(Collection entries)
[Start of Attachment]

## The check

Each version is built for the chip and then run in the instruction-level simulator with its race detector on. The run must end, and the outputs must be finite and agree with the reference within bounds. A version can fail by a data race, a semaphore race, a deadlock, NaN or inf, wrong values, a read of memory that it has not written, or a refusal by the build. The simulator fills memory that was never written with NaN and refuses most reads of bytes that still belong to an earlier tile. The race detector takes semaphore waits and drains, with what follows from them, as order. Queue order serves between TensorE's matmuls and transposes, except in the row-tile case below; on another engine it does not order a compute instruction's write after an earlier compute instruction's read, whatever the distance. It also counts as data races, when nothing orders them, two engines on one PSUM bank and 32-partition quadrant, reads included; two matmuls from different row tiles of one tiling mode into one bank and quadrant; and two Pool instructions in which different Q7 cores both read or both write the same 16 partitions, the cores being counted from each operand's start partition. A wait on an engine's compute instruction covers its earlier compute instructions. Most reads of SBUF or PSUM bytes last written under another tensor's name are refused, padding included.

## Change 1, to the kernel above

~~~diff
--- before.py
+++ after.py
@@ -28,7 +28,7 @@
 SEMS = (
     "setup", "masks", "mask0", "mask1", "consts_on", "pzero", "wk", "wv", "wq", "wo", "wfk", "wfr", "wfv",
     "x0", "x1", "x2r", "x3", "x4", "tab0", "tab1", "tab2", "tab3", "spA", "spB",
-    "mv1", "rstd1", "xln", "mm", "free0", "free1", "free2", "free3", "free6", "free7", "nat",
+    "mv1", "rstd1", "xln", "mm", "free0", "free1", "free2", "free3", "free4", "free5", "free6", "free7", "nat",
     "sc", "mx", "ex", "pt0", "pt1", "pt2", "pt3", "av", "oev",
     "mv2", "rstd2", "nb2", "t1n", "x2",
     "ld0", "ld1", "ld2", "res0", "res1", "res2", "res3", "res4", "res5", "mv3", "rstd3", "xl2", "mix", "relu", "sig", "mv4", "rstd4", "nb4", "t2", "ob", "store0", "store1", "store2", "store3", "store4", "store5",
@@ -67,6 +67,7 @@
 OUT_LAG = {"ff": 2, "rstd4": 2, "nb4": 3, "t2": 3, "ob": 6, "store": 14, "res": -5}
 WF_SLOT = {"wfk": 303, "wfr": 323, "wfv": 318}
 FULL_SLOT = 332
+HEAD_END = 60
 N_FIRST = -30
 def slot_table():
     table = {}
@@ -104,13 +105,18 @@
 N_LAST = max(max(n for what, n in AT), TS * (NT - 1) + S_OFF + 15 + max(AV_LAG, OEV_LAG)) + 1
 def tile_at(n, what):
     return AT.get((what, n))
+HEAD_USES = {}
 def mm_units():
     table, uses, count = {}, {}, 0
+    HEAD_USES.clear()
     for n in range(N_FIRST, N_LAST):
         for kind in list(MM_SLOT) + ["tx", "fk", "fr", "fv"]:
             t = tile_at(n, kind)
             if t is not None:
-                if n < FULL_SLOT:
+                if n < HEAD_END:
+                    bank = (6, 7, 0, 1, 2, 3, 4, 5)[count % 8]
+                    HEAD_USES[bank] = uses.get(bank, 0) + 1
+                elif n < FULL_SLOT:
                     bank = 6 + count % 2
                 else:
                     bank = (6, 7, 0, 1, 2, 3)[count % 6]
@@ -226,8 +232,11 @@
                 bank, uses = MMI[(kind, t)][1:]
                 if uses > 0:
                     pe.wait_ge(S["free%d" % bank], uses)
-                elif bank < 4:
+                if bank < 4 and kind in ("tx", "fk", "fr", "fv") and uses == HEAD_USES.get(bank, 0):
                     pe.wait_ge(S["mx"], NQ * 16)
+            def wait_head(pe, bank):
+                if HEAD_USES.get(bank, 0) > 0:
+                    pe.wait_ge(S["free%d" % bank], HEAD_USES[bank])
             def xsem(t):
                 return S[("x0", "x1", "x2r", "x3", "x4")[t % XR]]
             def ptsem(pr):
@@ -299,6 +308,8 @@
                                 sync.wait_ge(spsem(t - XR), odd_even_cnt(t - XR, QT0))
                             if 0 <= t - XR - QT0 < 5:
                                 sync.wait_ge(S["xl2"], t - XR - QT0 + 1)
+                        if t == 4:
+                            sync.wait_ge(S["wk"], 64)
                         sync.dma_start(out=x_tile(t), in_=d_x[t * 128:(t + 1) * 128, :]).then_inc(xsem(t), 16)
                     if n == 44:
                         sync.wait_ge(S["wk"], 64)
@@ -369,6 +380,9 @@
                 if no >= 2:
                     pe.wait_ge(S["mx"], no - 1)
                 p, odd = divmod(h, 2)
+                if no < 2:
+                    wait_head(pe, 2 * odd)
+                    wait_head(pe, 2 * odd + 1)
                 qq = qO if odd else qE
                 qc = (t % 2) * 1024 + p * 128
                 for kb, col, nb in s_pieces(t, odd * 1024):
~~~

[End of Attachment]

**Exercise requirements**
Return the data exactly, every line included.

**Expected answer**
## The check

Each version is built for the chip and then run in the instruction-level simulator with its race detector on. The run must end, and the outputs must be finite and agree with the reference within bounds. A version can fail by a data race, a semaphore race, a deadlock, NaN or inf, wrong values, a read of memory that it has not written, or a refusal by the build. The simulator fills memory that was never written with NaN and refuses most reads of bytes that still belong to an earlier tile. The race detector takes semaphore waits and drains, with what follows from them, as order. Queue order serves between TensorE's matmuls and transposes, except in the row-tile case below; on another engine it does not order a compute instruction's write after an earlier compute instruction's read, whatever the distance. It also counts as data races, when nothing orders them, two engines on one PSUM bank and 32-partition quadrant, reads included; two matmuls from different row tiles of one tiling mode into one bank and quadrant; and two Pool instructions in which different Q7 cores both read or both write the same 16 partitions, the cores being counted from each operand's start partition. A wait on an engine's compute instruction covers its earlier compute instructions. Most reads of SBUF or PSUM bytes last written under another tensor's name are refused, padding included.

## Change 1, to the kernel above

~~~diff
--- before.py
+++ after.py
@@ -28,7 +28,7 @@
 SEMS = (
     "setup", "masks", "mask0", "mask1", "consts_on", "pzero", "wk", "wv", "wq", "wo", "wfk", "wfr", "wfv",
     "x0", "x1", "x2r", "x3", "x4", "tab0", "tab1", "tab2", "tab3", "spA", "spB",
-    "mv1", "rstd1", "xln", "mm", "free0", "free1", "free2", "free3", "free6", "free7", "nat",
+    "mv1", "rstd1", "xln", "mm", "free0", "free1", "free2", "free3", "free4", "free5", "free6", "free7", "nat",
     "sc", "mx", "ex", "pt0", "pt1", "pt2", "pt3", "av", "oev",
     "mv2", "rstd2", "nb2", "t1n", "x2",
     "ld0", "ld1", "ld2", "res0", "res1", "res2", "res3", "res4", "res5", "mv3", "rstd3", "xl2", "mix", "relu", "sig", "mv4", "rstd4", "nb4", "t2", "ob", "store0", "store1", "store2", "store3", "store4", "store5",
@@ -67,6 +67,7 @@
 OUT_LAG = {"ff": 2, "rstd4": 2, "nb4": 3, "t2": 3, "ob": 6, "store": 14, "res": -5}
 WF_SLOT = {"wfk": 303, "wfr": 323, "wfv": 318}
 FULL_SLOT = 332
+HEAD_END = 60
 N_FIRST = -30
 def slot_table():
     table = {}
@@ -104,13 +105,18 @@
 N_LAST = max(max(n for what, n in AT), TS * (NT - 1) + S_OFF + 15 + max(AV_LAG, OEV_LAG)) + 1
 def tile_at(n, what):
     return AT.get((what, n))
+HEAD_USES = {}
 def mm_units():
     table, uses, count = {}, {}, 0
+    HEAD_USES.clear()
     for n in range(N_FIRST, N_LAST):
         for kind in list(MM_SLOT) + ["tx", "fk", "fr", "fv"]:
             t = tile_at(n, kind)
             if t is not None:
-                if n < FULL_SLOT:
+                if n < HEAD_END:
+                    bank = (6, 7, 0, 1, 2, 3, 4, 5)[count % 8]
+                    HEAD_USES[bank] = uses.get(bank, 0) + 1
+                elif n < FULL_SLOT:
                     bank = 6 + count % 2
                 else:
                     bank = (6, 7, 0, 1, 2, 3)[count % 6]
@@ -226,8 +232,11 @@
                 bank, uses = MMI[(kind, t)][1:]
                 if uses > 0:
                     pe.wait_ge(S["free%d" % bank], uses)
-                elif bank < 4:
+                if bank < 4 and kind in ("tx", "fk", "fr", "fv") and uses == HEAD_USES.get(bank, 0):
                     pe.wait_ge(S["mx"], NQ * 16)
+            def wait_head(pe, bank):
+                if HEAD_USES.get(bank, 0) > 0:
+                    pe.wait_ge(S["free%d" % bank], HEAD_USES[bank])
             def xsem(t):
                 return S[("x0", "x1", "x2r", "x3", "x4")[t % XR]]
             def ptsem(pr):
@@ -299,6 +308,8 @@
                                 sync.wait_ge(spsem(t - XR), odd_even_cnt(t - XR, QT0))
                             if 0 <= t - XR - QT0 < 5:
                                 sync.wait_ge(S["xl2"], t - XR - QT0 + 1)
+                        if t == 4:
+                            sync.wait_ge(S["wk"], 64)
                         sync.dma_start(out=x_tile(t), in_=d_x[t * 128:(t + 1) * 128, :]).then_inc(xsem(t), 16)
                     if n == 44:
                         sync.wait_ge(S["wk"], 64)
@@ -369,6 +380,9 @@
                 if no >= 2:
                     pe.wait_ge(S["mx"], no - 1)
                 p, odd = divmod(h, 2)
+                if no < 2:
+                    wait_head(pe, 2 * odd)
+                    wait_head(pe, 2 * odd + 1)
                 qq = qO if odd else qE
                 qc = (t % 2) * 1024 + p * 128
                 for kb, col, nb in s_pieces(t, odd * 1024):
~~~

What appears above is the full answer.